Hömma!
50 Kilometer durch’n Pott – Mit’m E-Bike von Kirchhellen bis auffe Halde Rungenberg ⚒️🚲
Datum: Ein kaiserlicher Nachmittag im Revier
Wetter: Crisp 26 Grad, Klärchen gibt alles, bissken Wind umme Nase
Gefährte: Das E-Bike (Akku voll, Bock noch voller)
Glück Auf, Leute!
Wat für ein Nachmittag! Wenn Klärchen am Himmel alles gibt, 26 Grad auffe Uhr stehen und ein mäßiges Lüftken weht, hält mich nix mehr auffe Couch. Akku geladen, Kette geölt, Drahtesel aufgepumpt – ab geht die wilde Fahrt einmal quer durch den schönsten Teil vom Revier!
Am Ende standen glatte 50,2 Kilometer auf’m Tacho. Hier ist der Bericht von einer Tour, die alles hatte: Grünzeug, Pütt-Romantik, volle 80er-Mucke und ordentlich Höhenmeter!
1. Ruhiger Start: Kirchhellen & Feldhausen
Los ging’s im Norden. In Kirchhellen und Feldhausen rollt dat E-Bike quasi von alleine. Vorbei an Feldern, Höfen und sattem Grün. Dat Lüftken war hier echt angenehm – nicht zu stramm, aber genau richtig, damit man unter’m Helm nicht sofort im eigenen Saft schmort. Einrollen auf entspannt!
2. Ab durch die Botanik: Polsum, Stadtwald & Friedhof
Über Polsum ging’s weiter Richtung Stadtwald. Wer behauptet, der Pott wär nur grau und rußig, war noch nie hier unterwegs! Im Stadtwald schön den Schatten mitgenommen, vorbei am Hauptfriedhof – mal kurz innehalten, durchatmen und die Ruhe genießen. Hier läuft dat Radeln wie geschmiert, Motor auf Tour-Stufe und einfach rollen lassen.
3. 80er-Sause anne Bude: Die Veltins-Arena bebt! 80s Live! 🎸🎈
Nach der Park-Idylle ging’s ab Richtung VELTINS-Arena – und da war heute ordentlich Randale angesagt! Da stieg nämlich voll das fette 80er-Festival. Nena, Alphaville und noch mehr Experte von damals haben die Hütte gerockt! Du hörtest die Bässe quasi schon auf'm Radweg wackeln. Einmal am Tempel vorbeigecruist, "Forever Young" im Ohr gehabt und mit 'nem dicken Grinsen weitergestrampelt. Geile Stimmung vor der Hütte!
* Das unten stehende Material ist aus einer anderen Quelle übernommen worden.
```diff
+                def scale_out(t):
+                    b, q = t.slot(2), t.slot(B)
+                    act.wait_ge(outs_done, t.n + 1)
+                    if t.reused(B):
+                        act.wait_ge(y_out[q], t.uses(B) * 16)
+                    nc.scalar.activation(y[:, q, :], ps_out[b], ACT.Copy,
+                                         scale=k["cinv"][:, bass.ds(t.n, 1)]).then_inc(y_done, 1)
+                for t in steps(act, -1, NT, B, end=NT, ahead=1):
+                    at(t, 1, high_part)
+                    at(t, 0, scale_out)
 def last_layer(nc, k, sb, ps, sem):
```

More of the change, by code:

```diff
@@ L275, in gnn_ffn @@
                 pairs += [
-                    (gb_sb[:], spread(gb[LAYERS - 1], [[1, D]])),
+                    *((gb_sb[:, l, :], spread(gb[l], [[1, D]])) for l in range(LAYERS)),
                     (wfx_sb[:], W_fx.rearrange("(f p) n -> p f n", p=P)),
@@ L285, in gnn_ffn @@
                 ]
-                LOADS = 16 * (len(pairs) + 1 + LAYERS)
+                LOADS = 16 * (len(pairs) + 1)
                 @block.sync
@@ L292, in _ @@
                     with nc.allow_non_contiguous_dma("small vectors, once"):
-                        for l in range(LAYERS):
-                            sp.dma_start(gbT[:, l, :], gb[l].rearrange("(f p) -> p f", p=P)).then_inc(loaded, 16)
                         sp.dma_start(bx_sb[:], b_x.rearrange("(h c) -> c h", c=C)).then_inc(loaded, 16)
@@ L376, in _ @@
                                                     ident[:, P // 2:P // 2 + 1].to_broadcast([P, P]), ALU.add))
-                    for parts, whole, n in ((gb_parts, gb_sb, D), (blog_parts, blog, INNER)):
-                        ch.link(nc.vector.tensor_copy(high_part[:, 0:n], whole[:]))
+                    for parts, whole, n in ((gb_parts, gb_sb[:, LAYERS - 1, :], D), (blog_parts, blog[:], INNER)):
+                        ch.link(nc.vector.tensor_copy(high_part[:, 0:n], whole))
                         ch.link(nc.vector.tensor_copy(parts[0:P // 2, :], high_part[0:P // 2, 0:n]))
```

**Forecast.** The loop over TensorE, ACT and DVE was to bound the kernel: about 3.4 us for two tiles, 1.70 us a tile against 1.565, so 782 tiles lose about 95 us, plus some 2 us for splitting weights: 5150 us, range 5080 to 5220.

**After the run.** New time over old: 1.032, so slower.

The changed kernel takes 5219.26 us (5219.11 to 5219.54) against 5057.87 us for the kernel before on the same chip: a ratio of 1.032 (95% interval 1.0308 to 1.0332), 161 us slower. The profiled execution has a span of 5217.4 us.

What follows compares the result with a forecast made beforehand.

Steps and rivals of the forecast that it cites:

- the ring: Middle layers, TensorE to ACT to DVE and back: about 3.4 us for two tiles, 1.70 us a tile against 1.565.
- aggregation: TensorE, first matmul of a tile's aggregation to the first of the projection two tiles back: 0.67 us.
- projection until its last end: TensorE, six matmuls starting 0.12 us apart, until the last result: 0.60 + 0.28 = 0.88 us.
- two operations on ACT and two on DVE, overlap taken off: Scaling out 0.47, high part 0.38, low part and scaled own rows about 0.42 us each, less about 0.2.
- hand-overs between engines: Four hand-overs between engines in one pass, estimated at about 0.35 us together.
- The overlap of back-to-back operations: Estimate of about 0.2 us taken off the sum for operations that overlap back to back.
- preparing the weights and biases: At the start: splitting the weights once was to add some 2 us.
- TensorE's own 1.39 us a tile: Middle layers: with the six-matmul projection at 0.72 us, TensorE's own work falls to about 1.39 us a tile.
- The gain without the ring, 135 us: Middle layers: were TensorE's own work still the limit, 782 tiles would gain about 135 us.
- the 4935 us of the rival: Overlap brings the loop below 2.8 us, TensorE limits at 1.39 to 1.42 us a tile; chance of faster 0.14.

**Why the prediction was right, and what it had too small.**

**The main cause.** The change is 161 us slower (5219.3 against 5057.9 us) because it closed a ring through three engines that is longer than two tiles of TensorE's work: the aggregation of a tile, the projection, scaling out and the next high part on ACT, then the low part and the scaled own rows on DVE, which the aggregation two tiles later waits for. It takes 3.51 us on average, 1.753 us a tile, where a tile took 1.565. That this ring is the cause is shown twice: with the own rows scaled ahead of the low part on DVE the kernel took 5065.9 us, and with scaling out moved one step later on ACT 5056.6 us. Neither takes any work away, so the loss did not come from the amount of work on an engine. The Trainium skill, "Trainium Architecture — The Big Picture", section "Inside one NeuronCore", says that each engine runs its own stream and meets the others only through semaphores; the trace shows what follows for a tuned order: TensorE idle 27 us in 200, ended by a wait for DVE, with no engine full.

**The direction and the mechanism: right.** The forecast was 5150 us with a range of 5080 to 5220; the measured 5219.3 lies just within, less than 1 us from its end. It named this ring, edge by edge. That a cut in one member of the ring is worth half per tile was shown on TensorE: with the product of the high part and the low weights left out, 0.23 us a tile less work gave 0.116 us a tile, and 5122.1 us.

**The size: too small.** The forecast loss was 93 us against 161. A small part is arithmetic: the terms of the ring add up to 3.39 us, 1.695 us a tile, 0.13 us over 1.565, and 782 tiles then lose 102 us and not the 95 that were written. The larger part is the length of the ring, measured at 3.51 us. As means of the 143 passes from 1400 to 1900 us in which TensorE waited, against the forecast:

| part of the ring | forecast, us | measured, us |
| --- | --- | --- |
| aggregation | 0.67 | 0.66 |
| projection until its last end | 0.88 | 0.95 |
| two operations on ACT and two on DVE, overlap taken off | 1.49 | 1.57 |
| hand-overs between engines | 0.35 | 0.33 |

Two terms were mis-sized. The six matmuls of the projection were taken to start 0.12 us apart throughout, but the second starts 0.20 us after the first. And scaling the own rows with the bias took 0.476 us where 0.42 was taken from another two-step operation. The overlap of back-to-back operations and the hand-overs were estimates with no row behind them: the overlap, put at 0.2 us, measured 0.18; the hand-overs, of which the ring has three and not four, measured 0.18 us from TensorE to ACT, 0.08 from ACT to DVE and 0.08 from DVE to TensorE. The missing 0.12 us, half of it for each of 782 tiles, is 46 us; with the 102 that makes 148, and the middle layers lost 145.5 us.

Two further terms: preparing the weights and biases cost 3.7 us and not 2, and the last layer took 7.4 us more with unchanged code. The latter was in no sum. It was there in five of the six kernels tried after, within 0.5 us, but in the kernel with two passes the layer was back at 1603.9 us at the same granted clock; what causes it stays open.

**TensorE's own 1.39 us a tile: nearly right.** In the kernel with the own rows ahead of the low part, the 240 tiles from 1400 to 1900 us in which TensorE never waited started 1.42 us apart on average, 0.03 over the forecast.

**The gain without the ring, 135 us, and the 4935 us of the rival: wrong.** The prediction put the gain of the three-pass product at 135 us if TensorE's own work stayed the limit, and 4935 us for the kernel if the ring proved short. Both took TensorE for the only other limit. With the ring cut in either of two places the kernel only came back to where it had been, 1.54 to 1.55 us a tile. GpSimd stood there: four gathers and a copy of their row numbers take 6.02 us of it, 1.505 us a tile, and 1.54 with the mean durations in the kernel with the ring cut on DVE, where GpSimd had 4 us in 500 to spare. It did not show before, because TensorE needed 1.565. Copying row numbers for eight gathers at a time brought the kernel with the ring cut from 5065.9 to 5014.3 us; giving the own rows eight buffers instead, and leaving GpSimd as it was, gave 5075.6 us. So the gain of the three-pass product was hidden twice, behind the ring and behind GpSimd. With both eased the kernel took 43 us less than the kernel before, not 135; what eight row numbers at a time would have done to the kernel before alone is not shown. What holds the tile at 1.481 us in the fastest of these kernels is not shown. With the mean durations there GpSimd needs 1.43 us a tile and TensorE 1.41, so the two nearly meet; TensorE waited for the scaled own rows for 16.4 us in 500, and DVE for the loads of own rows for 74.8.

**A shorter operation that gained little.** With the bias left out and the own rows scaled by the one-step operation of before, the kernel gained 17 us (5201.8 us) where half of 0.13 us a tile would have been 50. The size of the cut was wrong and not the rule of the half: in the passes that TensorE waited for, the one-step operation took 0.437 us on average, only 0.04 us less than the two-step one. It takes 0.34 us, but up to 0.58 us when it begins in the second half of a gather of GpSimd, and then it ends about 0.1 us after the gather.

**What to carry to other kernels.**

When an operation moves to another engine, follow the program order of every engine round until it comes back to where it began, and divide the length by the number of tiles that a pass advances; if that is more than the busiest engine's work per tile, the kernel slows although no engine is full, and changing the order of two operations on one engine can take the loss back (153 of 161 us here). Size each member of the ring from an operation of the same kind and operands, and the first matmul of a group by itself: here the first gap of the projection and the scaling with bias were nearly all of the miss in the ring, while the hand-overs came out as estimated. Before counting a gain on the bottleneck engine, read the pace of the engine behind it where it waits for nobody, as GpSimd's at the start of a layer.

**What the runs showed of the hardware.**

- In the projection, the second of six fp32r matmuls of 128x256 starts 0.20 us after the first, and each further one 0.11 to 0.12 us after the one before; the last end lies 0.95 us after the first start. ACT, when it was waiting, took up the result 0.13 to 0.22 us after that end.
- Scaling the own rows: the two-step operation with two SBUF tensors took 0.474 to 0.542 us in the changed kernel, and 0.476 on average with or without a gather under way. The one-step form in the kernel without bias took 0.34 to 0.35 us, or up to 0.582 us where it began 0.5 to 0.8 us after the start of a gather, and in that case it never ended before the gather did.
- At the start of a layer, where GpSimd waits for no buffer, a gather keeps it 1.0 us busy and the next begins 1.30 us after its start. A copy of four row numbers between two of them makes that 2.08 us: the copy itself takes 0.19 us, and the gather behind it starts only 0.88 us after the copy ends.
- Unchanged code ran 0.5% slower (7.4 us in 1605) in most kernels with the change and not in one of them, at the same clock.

4. Das Highlight: Ab auffe Halde Rungenberg ⛰️
Jetzt hieß es: Motor hochschalten! Die Halde Rungenberg wartete schon. Wo man früher ohne E-Motor Blut geschwitzt hätte, schiebt die eingebaute Rückenwind-Garantie einen geschmeidig nach oben. Oben angekommen: Wahnsinns-Aussicht! Der Blick über Gelsenkirchen und das ganze Umland ist einfach unbezahlbar. Kurz an den Lichtkanonen inne Sonne fläzen, Schluck Wasser aus der Pulle und die Schutthalde-Aussicht aufsaugen. Pott von oben – immer wieder geil.
5. Finale mit Pütt-Geschichte: Hugo 2
Zum Abschluss ging’s runter zur alten Zeche Hugo (Schacht 2). Bergbau-Historie pur! Zwischen Industriekultur, Biotop und alten Zechengebäuden spürt man einfach noch den Schlag von die Kumpels, die hier früher Schicht geschoben haben. Ein würdiger Abschluss für 'ne stramme Runde.
📊 Die Tour-Fakten (Komoot hat mitgetrackt):
- Strecke: 50,2 km
- Reine Fahrzeit: 2 Std. 47 Min.
- Durchschnitt: 18 km/h (Schön gemütlich gecruist und die Gegend genossen!)
- Besonderes Fundstück: Ein hölzerner Schäfer mit seinen drei Gips-Schafen am Wegesrand – die haben zwar nix gesagt, aber freundlich geguckt! 🐑
Fazit
Watt soll ich sagen? 50 Kilometer, perfekte 26 Grad, ein bisschen Wind zum Abkühlen, 80er-Klassiker anne Arena und die beste Kulisse der Welt. Jetzt gibt’s erst mal ein eiskaltes Pilsken auffe Terrasse und die Beine werden hochgelegt. Dat haben wir uns verdient!
Bis zur nächsten Runde – haltet die Ohren steif und die Kette fettig!